Not to Complain But… The complete trivialness of this complaint is an indication of how flawless this story was — but why is Donna “sun-bathing” with practically her entire body covered up?

All Things Considered… This is the type of script that will make the viewer miss Russell T. Davies once he leaves the series by 2010. It seems like such a simple idea using familiar basic concepts - it’s a “base under siege story”-type story, as well as an “alien possession of a human” story, using a just a small set or two for the action. Those basic premises have featured in Doctor Who many times before — but never quite like this.

Even the concept of the alien threat seems so childishly simple — an alien repeats everything it hears, then says things simultaneously as the humans, then says things ahead of time, taking control in the process. Yet the simplicity of the concept is genius of the script — it makes it very easy for the audience to follow along, while the execution of the concept is what is complex. Repeating all those lines was no easy task for actress Lesley Sharp, especially when one of the people she has repeat (or speak simultaneously to) is David Tennant, who can seemingly sometimes speak faster than the speed of light.

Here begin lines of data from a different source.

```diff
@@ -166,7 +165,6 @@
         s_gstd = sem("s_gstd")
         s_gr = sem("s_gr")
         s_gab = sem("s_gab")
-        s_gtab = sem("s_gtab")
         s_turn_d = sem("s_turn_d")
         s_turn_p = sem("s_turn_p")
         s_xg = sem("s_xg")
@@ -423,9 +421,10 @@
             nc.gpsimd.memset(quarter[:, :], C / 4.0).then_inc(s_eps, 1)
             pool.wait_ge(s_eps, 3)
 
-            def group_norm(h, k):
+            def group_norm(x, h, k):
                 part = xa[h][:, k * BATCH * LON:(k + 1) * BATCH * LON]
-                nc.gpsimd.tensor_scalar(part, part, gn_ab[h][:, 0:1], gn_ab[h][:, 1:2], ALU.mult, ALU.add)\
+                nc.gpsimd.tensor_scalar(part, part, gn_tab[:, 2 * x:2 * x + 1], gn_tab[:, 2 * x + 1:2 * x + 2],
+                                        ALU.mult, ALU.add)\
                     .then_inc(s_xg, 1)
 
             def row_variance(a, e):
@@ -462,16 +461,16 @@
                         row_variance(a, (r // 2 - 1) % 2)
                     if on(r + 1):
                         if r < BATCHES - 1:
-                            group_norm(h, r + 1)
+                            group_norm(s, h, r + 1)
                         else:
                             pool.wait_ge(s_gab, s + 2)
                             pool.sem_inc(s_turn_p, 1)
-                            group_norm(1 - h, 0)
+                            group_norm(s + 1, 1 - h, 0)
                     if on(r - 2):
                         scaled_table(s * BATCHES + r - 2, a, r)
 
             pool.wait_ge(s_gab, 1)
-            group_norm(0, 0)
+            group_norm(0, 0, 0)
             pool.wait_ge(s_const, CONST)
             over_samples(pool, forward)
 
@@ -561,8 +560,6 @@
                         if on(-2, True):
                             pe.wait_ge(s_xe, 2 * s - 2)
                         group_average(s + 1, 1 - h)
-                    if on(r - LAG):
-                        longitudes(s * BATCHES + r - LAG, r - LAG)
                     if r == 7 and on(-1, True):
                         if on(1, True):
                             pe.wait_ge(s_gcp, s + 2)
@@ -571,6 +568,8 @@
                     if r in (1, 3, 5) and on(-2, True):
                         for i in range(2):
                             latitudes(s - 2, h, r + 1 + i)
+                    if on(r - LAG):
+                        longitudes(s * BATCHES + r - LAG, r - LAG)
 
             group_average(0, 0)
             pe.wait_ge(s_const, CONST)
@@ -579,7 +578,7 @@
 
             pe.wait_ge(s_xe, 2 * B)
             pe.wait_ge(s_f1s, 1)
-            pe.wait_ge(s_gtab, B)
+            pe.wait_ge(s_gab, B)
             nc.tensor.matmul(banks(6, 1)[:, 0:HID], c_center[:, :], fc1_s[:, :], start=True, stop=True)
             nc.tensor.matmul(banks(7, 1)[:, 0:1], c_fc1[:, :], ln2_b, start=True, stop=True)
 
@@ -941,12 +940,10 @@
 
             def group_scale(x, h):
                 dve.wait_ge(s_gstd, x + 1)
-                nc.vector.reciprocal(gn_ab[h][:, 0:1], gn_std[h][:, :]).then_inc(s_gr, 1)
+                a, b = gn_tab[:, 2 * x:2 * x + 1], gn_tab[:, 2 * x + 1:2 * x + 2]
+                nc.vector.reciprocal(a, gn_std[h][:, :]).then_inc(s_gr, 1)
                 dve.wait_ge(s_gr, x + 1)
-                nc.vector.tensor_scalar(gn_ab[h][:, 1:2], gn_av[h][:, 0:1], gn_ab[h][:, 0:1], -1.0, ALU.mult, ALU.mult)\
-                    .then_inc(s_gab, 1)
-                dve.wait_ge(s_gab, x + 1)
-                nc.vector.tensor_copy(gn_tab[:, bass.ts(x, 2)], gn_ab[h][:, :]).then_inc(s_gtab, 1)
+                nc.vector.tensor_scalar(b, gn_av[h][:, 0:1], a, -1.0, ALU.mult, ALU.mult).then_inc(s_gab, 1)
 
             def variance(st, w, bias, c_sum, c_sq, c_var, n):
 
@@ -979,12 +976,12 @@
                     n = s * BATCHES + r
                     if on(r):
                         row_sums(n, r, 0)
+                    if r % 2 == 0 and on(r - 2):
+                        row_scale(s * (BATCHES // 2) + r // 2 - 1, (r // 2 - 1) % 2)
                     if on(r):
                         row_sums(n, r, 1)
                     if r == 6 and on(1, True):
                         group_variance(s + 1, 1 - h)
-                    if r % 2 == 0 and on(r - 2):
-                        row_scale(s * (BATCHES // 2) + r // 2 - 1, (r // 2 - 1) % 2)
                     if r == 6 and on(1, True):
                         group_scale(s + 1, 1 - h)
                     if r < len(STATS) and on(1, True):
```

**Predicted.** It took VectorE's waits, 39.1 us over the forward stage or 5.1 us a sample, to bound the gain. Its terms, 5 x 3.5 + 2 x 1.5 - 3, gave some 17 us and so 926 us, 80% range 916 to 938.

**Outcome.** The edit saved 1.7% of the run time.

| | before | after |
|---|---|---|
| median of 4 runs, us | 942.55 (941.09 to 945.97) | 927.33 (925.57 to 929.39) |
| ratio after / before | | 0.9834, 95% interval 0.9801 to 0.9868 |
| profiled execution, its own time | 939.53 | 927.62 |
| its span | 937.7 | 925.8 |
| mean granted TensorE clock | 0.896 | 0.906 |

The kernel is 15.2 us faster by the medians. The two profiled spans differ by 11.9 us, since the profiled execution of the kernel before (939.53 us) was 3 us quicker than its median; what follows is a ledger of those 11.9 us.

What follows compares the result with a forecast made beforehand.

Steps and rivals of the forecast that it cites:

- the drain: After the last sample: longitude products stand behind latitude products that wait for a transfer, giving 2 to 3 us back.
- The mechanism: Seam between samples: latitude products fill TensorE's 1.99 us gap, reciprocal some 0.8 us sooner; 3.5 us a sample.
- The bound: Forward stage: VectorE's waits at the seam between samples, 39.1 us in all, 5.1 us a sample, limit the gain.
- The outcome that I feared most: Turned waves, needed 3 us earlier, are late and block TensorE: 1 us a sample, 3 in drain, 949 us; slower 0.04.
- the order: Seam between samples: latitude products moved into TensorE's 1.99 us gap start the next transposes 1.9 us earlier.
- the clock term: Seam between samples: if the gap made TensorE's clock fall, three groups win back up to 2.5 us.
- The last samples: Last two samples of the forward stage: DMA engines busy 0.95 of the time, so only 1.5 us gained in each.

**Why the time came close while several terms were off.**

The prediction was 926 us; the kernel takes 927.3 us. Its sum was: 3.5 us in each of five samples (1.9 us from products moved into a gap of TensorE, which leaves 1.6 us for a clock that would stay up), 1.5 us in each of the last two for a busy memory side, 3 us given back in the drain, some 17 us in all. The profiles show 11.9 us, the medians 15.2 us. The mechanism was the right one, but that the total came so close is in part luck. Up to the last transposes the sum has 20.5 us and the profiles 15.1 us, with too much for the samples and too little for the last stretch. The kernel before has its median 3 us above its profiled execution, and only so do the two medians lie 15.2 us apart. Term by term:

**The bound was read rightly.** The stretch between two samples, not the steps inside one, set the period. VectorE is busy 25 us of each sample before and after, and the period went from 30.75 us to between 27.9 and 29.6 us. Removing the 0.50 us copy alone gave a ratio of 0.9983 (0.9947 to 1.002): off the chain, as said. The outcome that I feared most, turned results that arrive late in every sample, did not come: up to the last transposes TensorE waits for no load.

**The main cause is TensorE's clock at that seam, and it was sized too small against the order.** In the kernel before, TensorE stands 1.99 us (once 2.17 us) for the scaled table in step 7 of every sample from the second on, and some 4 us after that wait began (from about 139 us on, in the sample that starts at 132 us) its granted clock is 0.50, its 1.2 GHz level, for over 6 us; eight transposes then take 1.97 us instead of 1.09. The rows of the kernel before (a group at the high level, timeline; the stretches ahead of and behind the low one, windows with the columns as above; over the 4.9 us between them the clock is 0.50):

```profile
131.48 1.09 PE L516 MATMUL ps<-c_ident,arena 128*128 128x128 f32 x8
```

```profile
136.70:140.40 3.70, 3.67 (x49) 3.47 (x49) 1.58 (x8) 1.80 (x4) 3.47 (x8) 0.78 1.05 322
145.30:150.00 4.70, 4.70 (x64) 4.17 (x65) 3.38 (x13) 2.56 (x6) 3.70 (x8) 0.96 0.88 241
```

Further, it allows Doctor Who to do one of the things it does best (and arguably not often enough) — provide a psychological horror thriller, devoid of the need of intensive special effects. It’s a rare occasion where the monster is within and never physically seen — and there isn’t any make-up thrown on Lesley Sharp to physically indicate the alien possession. It’s all in the performance, and the imagination of the writer — and the viewer. Stories like this would lose their unique status if Doctor Who did this type of thing all the time, but it’s the fact that the show is capable of doing this sort of thing occasionally which is cause for rejoice. This is one to cherish and savour.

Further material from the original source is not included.